Ultimately, the answer is that we believe that Jesus was as fully human as He was divine, and that as He taught these things, so He lived them, and that at the deepest level of personhood, Jesus was the one perfect human life that the world has seen.

Why do Christians insist that God’s forgiveness of sins is only ever possible on the basis of an atoning sacrifice? It is because Jesus saw the atonement as the main purpose of HIs coming, and after three years as a preacher, He went to Jerusalem deliberately to die, in order that the Father’s will in this matter might be accomplished.

Why do Christians view the gatherings of thousands of congregations (the churches) not as a chain of clubs, but as outcrops of a single organic entity, within which they are brothers and sisters in one family of redeemed sinners, one body sharing a common link with Christ the head, sharing a new supernatural life? It is because Jesus taught His disciples to see His Father as their Father, HIs death as their ransom price, and Himself as the way to the Father, and now as their bread of life and the vine in which, as branches, they must abide.

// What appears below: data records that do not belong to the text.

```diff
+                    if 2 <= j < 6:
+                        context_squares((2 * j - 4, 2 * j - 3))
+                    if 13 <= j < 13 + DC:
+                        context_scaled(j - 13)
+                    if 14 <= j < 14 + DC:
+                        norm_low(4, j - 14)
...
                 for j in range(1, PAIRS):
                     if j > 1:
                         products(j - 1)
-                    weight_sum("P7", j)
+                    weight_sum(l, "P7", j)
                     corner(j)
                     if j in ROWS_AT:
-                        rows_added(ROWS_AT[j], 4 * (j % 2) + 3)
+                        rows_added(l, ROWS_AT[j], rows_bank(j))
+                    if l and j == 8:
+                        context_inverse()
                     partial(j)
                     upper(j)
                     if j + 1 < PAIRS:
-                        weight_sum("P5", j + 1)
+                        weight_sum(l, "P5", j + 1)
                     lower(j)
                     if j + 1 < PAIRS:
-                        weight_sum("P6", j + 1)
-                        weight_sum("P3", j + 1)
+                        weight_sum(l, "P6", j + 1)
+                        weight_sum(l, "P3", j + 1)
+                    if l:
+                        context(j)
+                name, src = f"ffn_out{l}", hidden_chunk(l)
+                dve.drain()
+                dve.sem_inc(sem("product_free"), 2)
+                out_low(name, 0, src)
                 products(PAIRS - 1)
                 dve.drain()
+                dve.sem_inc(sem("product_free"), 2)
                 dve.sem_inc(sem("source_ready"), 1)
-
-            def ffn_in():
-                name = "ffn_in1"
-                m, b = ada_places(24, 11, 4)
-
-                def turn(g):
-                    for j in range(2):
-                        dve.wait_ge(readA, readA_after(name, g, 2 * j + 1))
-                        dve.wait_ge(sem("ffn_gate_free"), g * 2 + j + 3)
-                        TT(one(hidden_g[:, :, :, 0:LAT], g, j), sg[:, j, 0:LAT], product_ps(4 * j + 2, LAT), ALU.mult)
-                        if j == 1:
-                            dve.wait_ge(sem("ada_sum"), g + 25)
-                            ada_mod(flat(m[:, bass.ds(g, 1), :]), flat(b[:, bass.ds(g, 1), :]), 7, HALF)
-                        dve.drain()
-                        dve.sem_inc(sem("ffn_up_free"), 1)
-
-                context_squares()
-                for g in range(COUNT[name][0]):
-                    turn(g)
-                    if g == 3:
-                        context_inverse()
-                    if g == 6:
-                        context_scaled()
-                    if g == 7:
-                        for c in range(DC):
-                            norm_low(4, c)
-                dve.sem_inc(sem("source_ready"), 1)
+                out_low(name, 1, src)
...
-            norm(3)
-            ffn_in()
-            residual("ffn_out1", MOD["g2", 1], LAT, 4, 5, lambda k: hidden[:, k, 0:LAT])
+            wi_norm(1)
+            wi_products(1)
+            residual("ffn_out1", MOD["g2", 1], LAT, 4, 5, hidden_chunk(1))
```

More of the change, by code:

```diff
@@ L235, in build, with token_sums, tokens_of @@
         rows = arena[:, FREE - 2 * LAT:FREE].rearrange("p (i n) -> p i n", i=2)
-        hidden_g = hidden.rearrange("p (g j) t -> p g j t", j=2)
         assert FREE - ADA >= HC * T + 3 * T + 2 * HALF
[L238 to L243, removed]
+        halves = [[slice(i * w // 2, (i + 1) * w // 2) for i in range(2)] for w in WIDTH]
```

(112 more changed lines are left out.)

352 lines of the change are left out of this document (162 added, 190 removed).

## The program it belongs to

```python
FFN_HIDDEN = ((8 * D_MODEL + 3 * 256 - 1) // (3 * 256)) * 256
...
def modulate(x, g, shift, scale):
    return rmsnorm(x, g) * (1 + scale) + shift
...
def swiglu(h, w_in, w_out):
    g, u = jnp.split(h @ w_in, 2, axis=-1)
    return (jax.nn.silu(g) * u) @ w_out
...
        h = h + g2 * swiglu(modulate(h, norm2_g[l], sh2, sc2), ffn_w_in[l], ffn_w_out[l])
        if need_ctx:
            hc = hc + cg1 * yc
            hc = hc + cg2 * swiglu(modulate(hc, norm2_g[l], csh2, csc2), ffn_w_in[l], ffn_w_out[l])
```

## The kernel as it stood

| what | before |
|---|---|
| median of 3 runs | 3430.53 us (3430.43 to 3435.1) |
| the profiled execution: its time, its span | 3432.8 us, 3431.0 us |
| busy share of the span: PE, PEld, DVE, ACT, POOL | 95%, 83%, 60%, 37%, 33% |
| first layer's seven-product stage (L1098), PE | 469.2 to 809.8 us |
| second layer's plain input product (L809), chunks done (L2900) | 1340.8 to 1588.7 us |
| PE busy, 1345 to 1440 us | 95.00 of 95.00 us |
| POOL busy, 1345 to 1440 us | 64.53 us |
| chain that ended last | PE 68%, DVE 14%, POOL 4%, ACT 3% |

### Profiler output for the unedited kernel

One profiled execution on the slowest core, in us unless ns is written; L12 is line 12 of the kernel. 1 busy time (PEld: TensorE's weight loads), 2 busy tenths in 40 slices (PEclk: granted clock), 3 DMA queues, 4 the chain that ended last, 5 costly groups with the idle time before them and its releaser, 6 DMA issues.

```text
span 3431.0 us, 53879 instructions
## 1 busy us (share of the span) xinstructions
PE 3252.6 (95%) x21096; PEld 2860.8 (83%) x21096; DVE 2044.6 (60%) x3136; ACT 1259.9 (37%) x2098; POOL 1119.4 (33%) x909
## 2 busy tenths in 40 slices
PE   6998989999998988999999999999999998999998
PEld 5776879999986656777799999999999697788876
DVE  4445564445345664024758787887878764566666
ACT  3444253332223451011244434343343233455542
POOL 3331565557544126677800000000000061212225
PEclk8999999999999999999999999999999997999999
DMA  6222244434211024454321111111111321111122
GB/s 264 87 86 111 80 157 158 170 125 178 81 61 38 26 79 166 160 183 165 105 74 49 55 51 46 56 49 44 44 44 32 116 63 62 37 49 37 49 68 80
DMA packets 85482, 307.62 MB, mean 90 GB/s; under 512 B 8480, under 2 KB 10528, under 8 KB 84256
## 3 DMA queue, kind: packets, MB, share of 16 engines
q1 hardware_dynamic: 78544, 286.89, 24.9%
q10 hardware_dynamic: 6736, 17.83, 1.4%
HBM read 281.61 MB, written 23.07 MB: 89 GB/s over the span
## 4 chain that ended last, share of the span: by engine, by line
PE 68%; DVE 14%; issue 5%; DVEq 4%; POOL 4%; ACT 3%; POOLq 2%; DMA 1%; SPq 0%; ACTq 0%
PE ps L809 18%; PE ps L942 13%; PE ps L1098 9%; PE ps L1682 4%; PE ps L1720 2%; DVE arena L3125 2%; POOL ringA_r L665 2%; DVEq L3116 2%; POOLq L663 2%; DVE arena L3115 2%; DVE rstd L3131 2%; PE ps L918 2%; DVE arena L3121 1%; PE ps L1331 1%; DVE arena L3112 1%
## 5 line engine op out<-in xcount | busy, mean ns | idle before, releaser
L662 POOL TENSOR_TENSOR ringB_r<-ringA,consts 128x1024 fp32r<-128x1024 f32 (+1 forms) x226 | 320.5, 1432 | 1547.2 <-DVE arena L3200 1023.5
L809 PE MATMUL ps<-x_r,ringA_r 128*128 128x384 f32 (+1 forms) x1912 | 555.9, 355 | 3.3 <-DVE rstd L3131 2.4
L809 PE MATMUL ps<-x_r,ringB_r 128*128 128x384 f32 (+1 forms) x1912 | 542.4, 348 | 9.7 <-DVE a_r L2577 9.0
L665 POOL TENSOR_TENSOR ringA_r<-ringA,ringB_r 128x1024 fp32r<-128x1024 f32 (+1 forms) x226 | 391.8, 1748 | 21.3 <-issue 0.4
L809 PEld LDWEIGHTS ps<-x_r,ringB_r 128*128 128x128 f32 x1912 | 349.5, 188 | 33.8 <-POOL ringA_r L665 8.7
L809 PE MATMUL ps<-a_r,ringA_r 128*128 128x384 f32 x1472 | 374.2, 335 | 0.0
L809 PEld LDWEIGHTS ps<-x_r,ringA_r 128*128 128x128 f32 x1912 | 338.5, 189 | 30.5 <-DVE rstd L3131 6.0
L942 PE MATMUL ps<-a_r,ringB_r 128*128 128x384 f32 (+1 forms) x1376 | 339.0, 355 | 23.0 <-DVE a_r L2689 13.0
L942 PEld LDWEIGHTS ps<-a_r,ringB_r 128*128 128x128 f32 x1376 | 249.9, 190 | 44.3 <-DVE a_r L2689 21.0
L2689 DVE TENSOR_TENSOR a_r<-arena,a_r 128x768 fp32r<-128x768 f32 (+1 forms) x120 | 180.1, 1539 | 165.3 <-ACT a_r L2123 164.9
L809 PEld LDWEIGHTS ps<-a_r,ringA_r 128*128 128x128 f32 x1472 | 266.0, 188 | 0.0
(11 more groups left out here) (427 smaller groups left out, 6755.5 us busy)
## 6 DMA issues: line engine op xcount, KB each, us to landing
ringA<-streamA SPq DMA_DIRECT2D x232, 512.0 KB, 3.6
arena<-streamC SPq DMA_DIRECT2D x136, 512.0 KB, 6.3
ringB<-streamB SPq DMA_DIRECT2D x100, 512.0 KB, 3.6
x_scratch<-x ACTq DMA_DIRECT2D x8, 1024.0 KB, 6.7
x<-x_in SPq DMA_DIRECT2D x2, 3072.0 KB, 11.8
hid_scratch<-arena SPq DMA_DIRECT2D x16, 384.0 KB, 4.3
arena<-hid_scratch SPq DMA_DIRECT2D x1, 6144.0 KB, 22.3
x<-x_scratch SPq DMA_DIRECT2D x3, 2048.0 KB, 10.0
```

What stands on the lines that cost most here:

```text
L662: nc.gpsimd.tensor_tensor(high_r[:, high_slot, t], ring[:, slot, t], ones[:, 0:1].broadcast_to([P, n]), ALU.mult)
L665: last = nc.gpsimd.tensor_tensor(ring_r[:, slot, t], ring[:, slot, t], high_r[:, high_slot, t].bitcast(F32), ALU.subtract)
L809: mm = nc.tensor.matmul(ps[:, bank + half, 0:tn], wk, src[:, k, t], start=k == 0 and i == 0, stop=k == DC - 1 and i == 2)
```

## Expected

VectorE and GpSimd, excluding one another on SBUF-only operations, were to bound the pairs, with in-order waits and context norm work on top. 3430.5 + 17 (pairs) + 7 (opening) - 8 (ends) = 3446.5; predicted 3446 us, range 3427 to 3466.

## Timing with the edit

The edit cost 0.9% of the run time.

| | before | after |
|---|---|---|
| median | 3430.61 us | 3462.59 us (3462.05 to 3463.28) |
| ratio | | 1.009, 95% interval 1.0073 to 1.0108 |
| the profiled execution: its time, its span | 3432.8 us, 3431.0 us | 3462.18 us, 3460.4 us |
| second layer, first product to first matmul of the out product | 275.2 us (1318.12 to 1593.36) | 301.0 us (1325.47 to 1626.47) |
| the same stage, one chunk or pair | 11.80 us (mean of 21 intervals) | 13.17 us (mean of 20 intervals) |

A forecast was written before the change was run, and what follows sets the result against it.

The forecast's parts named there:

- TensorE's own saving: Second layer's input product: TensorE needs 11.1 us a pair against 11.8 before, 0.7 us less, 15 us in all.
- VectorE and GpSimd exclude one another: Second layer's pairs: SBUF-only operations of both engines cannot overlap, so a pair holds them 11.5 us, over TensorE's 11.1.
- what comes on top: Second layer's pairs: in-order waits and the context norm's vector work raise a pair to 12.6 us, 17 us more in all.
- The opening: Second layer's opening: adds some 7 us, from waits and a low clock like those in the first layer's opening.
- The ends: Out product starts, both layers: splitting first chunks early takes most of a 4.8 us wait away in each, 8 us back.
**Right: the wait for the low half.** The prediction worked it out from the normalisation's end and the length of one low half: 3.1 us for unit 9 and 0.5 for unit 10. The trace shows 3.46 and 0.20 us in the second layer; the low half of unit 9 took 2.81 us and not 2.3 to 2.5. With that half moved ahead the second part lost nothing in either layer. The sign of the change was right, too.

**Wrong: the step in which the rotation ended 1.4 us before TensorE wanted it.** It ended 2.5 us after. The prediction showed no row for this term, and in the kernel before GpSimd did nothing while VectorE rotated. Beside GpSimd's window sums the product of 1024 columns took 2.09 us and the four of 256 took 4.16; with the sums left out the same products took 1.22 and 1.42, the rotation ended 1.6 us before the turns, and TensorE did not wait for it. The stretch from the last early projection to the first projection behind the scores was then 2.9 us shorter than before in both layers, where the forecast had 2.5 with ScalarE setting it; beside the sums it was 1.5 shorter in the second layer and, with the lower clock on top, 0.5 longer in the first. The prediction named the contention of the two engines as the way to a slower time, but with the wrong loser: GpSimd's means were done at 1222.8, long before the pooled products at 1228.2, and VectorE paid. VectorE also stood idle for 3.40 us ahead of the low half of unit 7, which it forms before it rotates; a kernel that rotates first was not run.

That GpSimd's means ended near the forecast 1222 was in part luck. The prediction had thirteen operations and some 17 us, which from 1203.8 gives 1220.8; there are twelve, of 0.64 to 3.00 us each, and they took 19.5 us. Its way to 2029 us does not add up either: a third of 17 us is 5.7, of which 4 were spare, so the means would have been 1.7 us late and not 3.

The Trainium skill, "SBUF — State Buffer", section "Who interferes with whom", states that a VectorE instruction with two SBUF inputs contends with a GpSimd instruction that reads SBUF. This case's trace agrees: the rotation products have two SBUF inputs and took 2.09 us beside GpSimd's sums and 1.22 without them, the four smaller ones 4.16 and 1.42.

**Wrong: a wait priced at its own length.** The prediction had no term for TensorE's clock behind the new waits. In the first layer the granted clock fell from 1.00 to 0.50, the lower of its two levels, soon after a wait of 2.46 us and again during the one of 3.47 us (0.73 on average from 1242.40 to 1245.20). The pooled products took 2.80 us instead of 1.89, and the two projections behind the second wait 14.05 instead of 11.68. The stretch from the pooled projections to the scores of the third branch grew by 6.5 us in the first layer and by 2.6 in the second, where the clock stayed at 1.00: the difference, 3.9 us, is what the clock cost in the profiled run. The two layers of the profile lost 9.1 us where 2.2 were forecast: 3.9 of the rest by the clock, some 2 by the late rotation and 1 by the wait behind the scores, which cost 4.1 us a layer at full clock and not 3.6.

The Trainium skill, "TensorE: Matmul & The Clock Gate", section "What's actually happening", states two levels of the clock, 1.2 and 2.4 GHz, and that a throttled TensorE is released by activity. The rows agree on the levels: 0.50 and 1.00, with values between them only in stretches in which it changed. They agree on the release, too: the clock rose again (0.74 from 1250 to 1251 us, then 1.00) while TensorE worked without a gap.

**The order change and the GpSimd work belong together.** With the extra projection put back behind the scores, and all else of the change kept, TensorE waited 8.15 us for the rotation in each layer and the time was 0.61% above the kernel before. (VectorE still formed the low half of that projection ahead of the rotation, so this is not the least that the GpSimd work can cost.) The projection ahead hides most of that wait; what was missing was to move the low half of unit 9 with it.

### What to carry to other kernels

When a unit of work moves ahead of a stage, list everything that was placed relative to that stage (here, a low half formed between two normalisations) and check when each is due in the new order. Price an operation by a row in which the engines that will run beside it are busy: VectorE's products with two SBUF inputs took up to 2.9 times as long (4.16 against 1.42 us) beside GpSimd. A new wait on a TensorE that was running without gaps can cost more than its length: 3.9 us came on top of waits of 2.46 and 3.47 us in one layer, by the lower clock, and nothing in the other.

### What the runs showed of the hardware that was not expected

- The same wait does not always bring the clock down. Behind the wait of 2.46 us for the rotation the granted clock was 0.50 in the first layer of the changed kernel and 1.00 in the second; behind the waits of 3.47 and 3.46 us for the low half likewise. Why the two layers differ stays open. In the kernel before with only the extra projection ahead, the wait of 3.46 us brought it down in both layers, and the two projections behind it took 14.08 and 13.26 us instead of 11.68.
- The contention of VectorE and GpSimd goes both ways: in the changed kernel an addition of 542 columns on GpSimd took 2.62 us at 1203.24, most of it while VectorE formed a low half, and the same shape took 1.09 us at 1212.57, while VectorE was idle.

Why do Christians maintain that full humanness requires embodiment, and hence look forward to physical resurrection? It is because they are sure that Jesus rose bodily from the state of death and that His risen life is the model for ours.

And why do Christians cling to the hpe of a cosmic triumph of divine justice and power when the world around us seems to be slipping deeper into sins, evil, despite humanity’s best efforts and everything seems to degenerate into chaos and anarchy?

It is because we believe that God’s risen Son reigns, even hiddenly, over all things, and is pledged to return in glory to judge and renew this world which He, with the Father, and the Holy Spirit, first created.

How does the cross save? By being a blood sacrifice (Eph.5:1; Rom.3:25, 5:9). How did Christ’s sacrifice save us? By redeeming us from the jeopardy of guilt and exposure to God’s vindicatory wrath that we were in before (Gal. 3:13; 4:5). How did Christ’s sacrifice redeem us? By reconciling God to us and us to God, cancelling our sins (2 Clor.5:18-21) and ending the mutual hostility (Rom. 5:10). How did Christ’s sacrifice end God’s enmity to us? By being a propitiation – that is, as one who would turn aside his wrath, taking away sin (Rom.3:25).

How did Christ’s sacrifice have the propitiatory effect? By being a substitution – that is, a vicarious enduring of the retributive judgement declared against us (the curse of the law, Gal. 3:13; the tally of our sins nailed to the cross to account for Christ’s execution (Col.2:14).
He died for us, and now we go free. Salvation by substitution is the heart of the gospel message.